──────── INPUT MATERIAL ────────

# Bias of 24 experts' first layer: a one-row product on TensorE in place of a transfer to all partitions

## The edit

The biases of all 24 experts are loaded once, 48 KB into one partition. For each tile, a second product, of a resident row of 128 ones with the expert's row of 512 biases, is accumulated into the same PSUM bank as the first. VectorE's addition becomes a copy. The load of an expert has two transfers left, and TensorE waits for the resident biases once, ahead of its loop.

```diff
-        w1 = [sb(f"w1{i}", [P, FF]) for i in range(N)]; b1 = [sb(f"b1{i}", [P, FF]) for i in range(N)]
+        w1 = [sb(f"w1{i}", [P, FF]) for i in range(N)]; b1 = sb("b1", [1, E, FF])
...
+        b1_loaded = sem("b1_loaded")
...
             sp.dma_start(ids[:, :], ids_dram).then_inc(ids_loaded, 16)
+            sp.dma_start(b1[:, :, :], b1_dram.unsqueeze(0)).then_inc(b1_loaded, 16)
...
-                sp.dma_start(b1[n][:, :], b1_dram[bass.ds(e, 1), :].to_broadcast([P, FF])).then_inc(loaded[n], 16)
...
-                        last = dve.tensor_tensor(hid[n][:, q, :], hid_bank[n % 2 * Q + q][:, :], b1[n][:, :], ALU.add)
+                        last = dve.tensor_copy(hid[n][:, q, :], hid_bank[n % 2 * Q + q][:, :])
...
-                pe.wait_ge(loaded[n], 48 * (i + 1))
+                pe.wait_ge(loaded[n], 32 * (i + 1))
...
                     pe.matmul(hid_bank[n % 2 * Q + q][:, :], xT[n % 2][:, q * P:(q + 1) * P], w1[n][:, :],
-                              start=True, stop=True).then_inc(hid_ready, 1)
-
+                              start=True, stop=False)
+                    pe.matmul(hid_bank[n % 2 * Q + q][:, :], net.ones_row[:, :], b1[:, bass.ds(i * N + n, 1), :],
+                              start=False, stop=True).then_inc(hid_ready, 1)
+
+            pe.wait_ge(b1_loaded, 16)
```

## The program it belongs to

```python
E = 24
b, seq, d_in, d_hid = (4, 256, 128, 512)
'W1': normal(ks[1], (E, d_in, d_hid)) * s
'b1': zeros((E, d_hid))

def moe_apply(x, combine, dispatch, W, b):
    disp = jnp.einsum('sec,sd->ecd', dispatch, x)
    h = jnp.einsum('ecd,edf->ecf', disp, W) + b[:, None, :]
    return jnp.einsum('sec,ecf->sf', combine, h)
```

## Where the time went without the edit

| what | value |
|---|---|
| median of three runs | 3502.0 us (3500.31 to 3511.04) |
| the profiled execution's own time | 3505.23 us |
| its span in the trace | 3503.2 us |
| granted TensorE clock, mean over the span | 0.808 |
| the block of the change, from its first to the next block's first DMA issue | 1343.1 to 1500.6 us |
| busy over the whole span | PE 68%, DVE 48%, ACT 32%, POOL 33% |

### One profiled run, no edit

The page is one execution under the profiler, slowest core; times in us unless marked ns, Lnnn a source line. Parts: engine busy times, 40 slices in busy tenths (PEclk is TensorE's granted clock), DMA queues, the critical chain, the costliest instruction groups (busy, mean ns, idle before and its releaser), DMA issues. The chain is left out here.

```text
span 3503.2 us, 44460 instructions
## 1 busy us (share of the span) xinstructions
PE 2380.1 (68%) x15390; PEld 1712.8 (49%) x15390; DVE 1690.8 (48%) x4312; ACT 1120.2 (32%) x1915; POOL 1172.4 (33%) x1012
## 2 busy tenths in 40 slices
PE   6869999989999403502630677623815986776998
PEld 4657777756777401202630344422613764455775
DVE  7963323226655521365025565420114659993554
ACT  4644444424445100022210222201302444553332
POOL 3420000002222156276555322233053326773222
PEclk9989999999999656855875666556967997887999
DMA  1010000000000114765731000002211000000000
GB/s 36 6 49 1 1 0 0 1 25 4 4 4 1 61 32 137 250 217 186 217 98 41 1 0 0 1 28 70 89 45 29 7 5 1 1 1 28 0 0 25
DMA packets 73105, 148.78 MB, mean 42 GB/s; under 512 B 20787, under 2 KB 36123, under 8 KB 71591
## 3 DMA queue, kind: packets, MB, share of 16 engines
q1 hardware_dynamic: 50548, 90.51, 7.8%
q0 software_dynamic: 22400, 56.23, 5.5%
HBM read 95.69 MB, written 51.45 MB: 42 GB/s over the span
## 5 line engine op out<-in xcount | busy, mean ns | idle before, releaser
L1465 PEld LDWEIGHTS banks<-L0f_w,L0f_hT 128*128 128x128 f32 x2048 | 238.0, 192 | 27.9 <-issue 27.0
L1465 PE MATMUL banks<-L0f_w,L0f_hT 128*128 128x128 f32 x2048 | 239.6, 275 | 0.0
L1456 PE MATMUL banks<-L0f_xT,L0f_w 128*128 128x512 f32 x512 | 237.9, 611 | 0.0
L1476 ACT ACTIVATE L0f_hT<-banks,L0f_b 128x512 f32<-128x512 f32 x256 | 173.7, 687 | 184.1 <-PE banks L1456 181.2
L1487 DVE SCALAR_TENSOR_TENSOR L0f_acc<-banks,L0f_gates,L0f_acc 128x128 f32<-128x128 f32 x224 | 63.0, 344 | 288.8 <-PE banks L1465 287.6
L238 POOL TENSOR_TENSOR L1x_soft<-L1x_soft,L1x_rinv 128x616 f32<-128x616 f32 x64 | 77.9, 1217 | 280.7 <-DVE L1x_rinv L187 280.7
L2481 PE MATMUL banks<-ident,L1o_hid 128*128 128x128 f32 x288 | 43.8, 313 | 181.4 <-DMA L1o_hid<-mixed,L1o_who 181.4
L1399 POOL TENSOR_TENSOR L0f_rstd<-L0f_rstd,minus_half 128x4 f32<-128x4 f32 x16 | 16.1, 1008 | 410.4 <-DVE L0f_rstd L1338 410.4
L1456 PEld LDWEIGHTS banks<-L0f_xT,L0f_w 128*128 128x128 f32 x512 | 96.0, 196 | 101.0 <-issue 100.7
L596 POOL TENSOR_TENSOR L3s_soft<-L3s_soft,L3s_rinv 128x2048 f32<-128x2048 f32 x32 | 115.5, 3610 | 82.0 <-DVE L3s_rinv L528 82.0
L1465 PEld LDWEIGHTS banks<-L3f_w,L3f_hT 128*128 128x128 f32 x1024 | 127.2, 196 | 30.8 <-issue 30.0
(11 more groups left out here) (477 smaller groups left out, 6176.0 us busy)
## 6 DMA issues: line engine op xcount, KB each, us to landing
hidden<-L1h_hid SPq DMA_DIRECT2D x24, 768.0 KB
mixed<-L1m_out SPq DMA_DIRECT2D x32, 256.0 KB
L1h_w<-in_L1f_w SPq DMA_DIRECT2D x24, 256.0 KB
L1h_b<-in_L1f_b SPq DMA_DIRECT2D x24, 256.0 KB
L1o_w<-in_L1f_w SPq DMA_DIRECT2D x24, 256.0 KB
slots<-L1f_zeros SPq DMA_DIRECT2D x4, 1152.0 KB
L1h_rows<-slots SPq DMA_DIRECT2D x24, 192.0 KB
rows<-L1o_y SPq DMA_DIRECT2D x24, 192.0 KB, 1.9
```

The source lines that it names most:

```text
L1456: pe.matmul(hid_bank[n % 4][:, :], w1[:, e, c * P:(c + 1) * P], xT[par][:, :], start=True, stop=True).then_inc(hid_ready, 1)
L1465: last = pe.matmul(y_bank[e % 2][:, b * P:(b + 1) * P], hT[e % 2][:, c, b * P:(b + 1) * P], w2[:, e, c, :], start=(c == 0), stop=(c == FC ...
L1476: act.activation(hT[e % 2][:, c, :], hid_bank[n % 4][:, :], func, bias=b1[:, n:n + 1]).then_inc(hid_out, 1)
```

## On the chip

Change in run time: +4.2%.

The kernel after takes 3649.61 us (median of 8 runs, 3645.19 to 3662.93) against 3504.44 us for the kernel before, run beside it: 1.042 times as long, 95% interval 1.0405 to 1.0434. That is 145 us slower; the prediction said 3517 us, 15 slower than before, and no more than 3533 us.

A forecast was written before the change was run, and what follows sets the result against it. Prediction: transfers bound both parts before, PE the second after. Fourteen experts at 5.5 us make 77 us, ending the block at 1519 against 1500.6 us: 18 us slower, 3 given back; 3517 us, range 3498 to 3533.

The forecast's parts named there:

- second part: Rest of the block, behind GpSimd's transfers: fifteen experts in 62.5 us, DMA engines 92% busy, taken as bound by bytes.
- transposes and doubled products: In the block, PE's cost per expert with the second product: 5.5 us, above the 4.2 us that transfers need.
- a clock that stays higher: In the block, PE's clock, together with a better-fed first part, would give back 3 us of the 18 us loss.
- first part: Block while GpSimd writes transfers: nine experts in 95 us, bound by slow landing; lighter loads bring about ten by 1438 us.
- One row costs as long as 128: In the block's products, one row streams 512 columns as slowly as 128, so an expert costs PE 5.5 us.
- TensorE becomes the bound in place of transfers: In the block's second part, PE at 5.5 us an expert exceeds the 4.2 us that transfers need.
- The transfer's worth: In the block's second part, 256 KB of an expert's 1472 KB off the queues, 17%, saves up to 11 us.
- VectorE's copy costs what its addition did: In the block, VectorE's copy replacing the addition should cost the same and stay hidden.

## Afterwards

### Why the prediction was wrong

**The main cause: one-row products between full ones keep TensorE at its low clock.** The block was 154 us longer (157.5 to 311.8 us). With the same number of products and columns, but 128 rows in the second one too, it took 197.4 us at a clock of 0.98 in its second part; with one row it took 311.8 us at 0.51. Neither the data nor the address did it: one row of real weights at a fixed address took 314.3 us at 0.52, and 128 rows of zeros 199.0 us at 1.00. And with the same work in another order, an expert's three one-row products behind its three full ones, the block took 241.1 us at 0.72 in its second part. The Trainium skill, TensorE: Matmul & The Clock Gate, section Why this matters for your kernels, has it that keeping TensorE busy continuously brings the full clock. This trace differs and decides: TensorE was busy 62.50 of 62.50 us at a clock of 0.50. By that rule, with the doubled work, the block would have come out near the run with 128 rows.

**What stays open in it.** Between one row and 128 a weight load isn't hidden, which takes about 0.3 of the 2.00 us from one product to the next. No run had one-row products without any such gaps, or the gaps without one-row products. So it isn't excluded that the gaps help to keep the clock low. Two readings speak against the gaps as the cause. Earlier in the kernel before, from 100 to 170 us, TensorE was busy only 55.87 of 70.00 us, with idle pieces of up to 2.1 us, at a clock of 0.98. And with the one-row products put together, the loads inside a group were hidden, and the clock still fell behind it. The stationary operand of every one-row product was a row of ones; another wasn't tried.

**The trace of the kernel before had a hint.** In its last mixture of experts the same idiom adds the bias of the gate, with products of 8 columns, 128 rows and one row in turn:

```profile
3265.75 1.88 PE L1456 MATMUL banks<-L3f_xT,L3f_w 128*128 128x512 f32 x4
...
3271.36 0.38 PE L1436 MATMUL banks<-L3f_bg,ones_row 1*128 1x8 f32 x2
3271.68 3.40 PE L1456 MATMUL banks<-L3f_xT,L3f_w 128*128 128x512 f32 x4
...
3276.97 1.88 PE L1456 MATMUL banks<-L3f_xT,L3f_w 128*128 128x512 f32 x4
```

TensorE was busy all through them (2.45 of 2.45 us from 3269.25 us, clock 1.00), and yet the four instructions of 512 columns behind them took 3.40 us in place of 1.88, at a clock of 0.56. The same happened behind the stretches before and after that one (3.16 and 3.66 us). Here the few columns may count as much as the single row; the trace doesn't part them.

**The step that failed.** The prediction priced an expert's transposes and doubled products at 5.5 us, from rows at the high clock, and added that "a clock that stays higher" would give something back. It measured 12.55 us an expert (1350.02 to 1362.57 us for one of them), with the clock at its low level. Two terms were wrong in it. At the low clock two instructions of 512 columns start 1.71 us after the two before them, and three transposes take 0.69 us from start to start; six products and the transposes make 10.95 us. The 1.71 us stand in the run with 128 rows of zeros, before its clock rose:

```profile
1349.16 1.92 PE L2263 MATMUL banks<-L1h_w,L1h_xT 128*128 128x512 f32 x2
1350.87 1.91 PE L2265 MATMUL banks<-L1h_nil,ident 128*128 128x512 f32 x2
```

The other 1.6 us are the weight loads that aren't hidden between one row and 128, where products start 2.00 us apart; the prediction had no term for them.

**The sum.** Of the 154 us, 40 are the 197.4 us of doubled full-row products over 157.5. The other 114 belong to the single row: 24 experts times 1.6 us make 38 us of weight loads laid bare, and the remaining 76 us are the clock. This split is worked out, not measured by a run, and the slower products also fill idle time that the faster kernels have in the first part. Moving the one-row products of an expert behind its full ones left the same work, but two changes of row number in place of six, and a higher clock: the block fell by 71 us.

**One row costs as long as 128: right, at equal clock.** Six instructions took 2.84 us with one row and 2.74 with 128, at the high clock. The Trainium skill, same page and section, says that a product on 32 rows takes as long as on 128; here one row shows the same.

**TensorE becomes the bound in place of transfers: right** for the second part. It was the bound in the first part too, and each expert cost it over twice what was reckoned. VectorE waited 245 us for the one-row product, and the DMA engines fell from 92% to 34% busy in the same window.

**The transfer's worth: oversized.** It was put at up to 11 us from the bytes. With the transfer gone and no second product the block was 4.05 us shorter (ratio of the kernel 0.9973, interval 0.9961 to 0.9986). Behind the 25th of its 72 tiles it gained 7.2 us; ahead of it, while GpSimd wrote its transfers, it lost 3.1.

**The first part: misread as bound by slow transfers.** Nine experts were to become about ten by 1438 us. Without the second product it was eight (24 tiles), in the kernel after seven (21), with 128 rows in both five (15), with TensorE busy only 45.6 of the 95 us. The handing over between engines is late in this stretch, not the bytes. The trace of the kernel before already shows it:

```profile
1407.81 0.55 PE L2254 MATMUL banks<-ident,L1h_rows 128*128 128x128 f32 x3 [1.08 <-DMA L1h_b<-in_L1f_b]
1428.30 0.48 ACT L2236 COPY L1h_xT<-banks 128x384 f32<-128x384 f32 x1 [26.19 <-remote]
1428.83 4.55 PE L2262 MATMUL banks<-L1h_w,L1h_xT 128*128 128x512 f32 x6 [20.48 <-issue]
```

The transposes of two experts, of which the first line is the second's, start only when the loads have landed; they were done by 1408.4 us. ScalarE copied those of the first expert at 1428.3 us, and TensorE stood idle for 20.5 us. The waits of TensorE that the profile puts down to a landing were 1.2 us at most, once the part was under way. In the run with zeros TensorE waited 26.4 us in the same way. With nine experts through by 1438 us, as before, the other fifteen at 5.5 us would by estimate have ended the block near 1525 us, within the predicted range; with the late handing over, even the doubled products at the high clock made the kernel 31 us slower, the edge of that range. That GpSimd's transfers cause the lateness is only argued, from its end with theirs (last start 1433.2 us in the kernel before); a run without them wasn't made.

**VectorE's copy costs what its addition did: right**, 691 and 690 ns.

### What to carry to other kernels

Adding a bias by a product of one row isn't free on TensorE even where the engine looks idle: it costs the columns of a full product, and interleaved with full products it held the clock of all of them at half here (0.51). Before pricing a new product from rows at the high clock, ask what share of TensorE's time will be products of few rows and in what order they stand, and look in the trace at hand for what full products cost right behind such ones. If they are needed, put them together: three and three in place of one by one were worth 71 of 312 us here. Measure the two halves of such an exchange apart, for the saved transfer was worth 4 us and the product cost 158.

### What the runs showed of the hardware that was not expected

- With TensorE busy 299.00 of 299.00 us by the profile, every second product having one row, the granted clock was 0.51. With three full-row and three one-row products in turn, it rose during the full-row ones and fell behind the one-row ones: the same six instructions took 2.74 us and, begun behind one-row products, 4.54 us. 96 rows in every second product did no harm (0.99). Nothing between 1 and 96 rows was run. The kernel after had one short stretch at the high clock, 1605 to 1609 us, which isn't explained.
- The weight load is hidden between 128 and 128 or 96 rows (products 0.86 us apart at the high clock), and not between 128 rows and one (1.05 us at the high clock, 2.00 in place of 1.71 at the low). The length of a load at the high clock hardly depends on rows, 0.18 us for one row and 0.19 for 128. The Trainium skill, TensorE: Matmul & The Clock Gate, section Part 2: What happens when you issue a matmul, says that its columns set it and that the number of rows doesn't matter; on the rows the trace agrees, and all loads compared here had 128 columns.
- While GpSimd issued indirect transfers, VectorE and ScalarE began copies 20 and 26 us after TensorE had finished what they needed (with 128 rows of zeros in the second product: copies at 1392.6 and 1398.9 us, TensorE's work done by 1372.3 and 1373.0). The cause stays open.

────────

# [WHAT IS EXPECTED]
Show every line of the material that includes the string "queues".

# [FINAL ANSWER]
The page is one execution under the profiler, slowest core; times in us unless marked ns, Lnnn a source line. Parts: engine busy times, 40 slices in busy tenths (PEclk is TensorE's granted clock), DMA queues, the critical chain, the costliest instruction groups (busy, mean ns, idle before and its releaser), DMA issues. The chain is left out here.
- The transfer's worth: In the block's second part, 256 KB of an expert's 1472 KB off the queues, 17%, saves up to 11 us.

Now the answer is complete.